EXERCISE PROMPT: Go to the line containing "13. Pair tables: pairs[0]" in the records below and print it and every following line exactly, on through the line containing "SemaphoreRace: SP (I-170)", then stop.

Dataset entries:
--*--

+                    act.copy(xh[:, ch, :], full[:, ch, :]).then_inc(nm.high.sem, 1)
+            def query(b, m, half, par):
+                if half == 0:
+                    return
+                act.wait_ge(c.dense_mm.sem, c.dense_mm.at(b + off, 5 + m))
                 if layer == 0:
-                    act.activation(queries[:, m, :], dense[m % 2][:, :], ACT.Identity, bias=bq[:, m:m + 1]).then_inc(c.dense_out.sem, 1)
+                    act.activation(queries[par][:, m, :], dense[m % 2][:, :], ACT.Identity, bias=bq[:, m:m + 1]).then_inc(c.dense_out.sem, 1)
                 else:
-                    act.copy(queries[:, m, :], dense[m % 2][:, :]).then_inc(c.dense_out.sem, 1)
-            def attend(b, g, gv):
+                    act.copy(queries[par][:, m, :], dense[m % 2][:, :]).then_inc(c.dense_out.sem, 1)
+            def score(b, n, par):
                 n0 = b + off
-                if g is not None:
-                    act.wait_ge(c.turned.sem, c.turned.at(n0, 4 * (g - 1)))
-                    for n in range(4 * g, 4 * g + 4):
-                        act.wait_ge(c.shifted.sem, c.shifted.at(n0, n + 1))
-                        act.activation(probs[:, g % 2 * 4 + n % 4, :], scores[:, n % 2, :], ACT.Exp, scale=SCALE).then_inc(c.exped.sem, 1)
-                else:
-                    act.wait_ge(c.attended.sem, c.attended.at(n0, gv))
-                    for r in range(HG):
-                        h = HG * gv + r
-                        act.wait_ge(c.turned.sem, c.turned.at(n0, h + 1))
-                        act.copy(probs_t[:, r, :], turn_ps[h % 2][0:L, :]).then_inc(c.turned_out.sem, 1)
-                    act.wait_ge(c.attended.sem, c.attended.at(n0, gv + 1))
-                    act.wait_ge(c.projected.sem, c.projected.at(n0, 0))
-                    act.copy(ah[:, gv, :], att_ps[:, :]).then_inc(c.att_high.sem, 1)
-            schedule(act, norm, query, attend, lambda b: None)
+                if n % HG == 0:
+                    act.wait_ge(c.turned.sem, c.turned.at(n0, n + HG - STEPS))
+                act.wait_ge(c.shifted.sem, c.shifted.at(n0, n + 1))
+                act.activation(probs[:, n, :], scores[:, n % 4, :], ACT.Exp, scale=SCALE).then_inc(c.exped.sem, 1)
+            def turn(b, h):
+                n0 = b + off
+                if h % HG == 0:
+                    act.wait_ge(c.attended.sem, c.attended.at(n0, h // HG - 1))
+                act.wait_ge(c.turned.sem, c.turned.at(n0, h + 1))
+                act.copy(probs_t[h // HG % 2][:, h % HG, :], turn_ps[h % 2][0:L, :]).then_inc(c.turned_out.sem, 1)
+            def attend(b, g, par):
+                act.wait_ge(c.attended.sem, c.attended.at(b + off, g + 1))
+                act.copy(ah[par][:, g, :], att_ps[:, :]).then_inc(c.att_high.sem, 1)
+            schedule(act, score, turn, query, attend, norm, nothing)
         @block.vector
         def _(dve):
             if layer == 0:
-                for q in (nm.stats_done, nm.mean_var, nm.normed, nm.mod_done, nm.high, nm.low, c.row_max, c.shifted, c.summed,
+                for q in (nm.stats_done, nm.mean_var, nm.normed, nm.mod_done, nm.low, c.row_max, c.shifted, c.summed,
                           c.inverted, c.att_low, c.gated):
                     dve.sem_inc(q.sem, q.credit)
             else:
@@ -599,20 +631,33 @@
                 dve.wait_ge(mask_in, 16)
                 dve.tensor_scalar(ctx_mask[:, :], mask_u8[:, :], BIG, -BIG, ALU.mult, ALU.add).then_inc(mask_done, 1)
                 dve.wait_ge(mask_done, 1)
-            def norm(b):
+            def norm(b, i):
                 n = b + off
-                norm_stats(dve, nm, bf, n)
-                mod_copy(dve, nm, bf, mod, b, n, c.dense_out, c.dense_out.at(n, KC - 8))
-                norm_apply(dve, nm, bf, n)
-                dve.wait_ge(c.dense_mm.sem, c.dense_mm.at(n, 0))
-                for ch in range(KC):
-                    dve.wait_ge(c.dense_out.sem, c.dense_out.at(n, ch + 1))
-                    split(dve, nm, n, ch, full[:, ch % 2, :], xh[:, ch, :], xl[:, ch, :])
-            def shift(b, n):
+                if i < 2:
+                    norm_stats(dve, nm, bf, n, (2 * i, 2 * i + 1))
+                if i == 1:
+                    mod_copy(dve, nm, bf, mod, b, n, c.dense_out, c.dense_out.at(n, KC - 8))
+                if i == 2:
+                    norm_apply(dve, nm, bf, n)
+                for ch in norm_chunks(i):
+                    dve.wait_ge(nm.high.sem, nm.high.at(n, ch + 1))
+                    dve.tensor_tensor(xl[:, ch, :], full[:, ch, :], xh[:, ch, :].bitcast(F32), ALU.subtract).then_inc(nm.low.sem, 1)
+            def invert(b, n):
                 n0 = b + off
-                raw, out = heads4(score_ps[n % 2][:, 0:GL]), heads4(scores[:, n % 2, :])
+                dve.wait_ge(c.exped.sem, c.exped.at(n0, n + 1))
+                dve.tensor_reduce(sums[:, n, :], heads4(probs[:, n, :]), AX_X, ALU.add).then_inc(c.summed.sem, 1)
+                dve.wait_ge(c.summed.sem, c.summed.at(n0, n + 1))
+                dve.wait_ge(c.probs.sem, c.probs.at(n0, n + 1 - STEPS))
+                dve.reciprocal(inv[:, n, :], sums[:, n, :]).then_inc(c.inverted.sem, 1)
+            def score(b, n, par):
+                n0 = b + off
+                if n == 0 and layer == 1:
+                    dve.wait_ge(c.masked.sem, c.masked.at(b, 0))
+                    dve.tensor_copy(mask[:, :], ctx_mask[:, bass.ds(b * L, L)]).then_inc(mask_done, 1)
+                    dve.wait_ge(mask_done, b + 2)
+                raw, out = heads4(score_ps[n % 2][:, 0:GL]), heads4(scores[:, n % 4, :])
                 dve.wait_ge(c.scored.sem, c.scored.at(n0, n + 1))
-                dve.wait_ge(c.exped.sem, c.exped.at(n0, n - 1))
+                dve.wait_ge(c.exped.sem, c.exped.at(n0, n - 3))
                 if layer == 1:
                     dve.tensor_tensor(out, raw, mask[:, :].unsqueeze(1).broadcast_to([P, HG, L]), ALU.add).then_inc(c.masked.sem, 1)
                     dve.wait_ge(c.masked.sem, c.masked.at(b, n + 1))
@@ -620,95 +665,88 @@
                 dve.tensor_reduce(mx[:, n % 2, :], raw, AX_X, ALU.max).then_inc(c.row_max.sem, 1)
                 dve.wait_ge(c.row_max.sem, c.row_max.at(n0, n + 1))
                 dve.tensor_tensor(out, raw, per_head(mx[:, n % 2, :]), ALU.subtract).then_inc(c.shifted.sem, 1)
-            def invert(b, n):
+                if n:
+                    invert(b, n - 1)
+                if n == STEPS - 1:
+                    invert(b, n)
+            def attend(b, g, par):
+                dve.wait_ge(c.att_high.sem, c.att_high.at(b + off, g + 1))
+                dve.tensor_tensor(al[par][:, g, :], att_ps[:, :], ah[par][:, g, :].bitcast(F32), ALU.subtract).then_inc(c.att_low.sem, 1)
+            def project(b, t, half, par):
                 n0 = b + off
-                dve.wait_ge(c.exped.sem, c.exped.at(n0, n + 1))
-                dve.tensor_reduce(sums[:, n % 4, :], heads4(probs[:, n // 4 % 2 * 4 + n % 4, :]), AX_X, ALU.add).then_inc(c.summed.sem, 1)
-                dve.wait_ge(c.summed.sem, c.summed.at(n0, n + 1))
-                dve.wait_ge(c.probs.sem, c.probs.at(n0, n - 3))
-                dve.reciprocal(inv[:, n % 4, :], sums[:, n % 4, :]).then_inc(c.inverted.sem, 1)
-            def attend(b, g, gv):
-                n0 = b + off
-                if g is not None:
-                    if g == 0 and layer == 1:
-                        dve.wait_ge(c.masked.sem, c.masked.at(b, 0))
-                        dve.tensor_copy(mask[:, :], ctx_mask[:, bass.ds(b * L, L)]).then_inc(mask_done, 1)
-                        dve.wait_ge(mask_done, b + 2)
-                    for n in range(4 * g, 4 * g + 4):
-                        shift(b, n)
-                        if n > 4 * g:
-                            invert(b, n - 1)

--*--

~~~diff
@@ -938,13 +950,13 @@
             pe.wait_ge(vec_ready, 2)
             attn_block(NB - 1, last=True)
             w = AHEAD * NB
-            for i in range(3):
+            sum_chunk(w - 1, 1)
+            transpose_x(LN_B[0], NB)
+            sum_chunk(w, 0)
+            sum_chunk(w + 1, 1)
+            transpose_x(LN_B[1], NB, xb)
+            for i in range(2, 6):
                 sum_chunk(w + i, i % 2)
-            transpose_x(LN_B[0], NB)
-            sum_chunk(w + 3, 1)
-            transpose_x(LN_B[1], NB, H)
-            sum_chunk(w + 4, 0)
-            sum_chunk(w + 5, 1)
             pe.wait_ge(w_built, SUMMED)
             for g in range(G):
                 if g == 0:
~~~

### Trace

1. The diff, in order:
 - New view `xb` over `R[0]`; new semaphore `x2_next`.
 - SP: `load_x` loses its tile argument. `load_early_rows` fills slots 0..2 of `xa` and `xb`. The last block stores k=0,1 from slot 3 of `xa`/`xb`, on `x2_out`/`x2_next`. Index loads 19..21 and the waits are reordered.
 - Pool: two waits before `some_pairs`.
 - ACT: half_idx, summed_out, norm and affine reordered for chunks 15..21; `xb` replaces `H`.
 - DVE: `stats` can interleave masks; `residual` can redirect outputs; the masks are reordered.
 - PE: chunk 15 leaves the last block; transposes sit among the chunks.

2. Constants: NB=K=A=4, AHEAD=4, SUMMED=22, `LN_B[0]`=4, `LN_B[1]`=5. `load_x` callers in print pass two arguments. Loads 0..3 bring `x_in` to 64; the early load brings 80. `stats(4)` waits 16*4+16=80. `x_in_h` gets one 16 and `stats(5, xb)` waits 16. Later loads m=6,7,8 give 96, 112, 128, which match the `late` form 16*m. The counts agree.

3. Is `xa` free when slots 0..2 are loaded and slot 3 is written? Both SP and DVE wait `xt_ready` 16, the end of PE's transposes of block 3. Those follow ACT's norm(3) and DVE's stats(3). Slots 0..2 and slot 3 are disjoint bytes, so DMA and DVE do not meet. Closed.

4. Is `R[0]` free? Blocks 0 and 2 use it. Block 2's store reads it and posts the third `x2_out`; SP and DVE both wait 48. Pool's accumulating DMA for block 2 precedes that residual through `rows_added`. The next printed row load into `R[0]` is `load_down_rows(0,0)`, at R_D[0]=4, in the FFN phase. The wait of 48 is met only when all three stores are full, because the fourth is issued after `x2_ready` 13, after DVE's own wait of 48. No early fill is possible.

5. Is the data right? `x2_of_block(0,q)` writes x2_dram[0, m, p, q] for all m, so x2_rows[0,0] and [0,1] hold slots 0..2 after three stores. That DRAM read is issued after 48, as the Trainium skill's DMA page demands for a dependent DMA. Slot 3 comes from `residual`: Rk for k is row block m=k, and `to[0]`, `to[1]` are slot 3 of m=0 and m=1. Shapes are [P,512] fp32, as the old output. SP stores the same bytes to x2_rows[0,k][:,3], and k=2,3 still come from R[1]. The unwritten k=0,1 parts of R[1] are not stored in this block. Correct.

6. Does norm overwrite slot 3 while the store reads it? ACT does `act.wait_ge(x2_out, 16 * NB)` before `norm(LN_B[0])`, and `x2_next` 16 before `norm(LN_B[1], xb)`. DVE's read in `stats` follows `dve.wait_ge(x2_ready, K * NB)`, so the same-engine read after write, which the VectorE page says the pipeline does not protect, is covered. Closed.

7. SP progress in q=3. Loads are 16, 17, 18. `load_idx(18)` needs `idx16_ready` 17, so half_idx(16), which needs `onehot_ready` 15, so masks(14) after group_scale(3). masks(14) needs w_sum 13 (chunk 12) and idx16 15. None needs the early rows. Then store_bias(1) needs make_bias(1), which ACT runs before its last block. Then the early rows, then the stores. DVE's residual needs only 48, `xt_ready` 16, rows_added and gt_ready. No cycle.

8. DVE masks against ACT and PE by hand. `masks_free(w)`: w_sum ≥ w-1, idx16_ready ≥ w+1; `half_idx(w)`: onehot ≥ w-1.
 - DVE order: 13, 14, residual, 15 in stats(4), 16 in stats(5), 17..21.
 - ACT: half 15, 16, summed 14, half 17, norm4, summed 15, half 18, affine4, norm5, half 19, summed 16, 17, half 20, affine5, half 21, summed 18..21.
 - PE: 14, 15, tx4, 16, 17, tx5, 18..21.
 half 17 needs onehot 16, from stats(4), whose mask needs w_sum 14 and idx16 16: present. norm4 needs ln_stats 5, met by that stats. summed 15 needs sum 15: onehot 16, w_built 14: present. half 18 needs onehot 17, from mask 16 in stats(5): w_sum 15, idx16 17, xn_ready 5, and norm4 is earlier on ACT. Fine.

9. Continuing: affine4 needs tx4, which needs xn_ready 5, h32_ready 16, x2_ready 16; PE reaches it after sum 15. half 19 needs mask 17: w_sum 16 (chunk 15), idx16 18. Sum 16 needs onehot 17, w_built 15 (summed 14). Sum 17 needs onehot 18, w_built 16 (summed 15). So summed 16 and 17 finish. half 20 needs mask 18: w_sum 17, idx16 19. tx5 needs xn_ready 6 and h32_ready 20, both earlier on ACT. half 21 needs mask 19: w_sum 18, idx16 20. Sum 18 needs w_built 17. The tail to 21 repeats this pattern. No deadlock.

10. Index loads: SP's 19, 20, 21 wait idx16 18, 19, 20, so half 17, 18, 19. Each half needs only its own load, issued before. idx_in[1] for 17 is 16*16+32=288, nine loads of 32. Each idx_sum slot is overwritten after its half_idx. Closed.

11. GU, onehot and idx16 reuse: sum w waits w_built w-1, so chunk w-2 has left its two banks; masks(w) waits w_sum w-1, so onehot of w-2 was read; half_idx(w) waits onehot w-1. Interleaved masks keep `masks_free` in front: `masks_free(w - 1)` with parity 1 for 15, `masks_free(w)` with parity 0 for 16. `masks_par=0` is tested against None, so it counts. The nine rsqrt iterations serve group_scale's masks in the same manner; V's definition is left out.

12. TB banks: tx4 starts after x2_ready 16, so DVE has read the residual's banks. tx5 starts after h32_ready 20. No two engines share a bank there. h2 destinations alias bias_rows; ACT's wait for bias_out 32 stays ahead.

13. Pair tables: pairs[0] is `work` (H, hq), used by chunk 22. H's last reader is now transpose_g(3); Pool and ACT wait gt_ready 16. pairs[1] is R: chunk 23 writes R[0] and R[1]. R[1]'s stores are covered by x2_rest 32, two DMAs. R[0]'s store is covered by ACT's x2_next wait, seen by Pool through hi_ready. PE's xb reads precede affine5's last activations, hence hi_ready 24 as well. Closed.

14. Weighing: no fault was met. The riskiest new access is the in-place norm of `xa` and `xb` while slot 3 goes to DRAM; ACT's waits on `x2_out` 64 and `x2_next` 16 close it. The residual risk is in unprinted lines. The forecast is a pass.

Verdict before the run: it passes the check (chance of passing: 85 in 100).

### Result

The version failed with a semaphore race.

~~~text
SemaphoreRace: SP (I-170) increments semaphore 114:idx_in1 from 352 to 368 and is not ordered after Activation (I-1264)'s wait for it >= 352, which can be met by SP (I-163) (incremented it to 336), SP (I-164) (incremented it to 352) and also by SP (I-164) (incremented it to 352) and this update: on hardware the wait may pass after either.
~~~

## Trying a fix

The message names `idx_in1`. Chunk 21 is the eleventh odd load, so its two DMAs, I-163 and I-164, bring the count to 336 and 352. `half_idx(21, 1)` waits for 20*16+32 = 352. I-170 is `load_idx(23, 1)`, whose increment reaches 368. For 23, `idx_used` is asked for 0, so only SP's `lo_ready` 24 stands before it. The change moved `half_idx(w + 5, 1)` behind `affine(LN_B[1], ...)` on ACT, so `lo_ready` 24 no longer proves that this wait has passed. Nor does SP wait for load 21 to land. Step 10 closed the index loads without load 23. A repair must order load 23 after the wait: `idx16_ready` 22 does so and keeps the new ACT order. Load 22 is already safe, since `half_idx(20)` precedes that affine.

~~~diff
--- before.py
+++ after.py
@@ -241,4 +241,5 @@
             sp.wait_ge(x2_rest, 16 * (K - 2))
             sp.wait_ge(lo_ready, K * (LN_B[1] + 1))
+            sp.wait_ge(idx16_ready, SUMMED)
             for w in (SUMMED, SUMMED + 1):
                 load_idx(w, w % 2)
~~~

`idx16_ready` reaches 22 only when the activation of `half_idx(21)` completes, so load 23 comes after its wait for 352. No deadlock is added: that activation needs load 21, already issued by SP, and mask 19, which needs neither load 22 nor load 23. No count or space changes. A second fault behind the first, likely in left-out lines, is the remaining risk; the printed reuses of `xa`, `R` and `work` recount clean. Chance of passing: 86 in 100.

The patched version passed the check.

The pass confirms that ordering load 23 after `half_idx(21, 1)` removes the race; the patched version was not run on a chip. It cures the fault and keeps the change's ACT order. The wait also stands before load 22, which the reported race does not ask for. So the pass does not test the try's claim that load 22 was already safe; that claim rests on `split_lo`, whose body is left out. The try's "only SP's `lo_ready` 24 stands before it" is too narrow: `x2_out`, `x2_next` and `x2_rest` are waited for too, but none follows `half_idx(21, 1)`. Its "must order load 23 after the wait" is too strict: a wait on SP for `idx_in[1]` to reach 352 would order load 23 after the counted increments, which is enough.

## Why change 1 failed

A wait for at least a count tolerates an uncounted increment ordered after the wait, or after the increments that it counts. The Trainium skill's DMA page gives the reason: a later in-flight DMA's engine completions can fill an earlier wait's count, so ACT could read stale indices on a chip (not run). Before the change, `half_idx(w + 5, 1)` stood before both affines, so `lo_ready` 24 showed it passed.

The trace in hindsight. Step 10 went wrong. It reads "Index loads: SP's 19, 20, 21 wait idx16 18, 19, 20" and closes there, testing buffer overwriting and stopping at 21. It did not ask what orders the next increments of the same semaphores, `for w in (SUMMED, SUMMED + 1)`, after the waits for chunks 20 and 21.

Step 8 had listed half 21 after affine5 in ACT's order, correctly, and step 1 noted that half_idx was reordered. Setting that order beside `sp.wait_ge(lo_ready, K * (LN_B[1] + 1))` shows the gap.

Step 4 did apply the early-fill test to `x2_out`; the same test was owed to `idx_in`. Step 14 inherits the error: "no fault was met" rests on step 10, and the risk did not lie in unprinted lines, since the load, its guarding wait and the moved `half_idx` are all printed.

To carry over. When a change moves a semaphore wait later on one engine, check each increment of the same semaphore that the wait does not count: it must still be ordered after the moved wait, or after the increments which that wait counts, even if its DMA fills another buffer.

--*--

PROBLEM SOLUTION:
13. Pair tables: pairs[0] is `work` (H, hq), used by chunk 22. H's last reader is now transpose_g(3); Pool and ACT wait gt_ready 16. pairs[1] is R: chunk 23 writes R[0] and R[1]. R[1]'s stores are covered by x2_rest 32, two DMAs. R[0]'s store is covered by ACT's x2_next wait, seen by Pool through hi_ready. PE's xb reads precede affine5's last activations, hence hi_ready 24 as well. Closed.

14. Weighing: no fault was met. The riskiest new access is the in-place norm of `xa` and `xb` while slot 3 goes to DRAM; ACT's waits on `x2_out` 64 and `x2_next` 16 close it. The residual risk is in unprinted lines. The forecast is a pass.

Verdict before the run: it passes the check (chance of passing: 85 in 100).

### Result

The version failed with a semaphore race.

~~~text
SemaphoreRace: SP (I-170) increments semaphore 114:idx_in1 from 352 to 368 and is not ordered after Activation (I-1264)'s wait for it >= 352, which can be met by SP (I-163) (incremented it to 336), SP (I-164) (incremented it to 352) and also by SP (I-164) (incremented it to 352) and this update: on hardware the wait may pass after either.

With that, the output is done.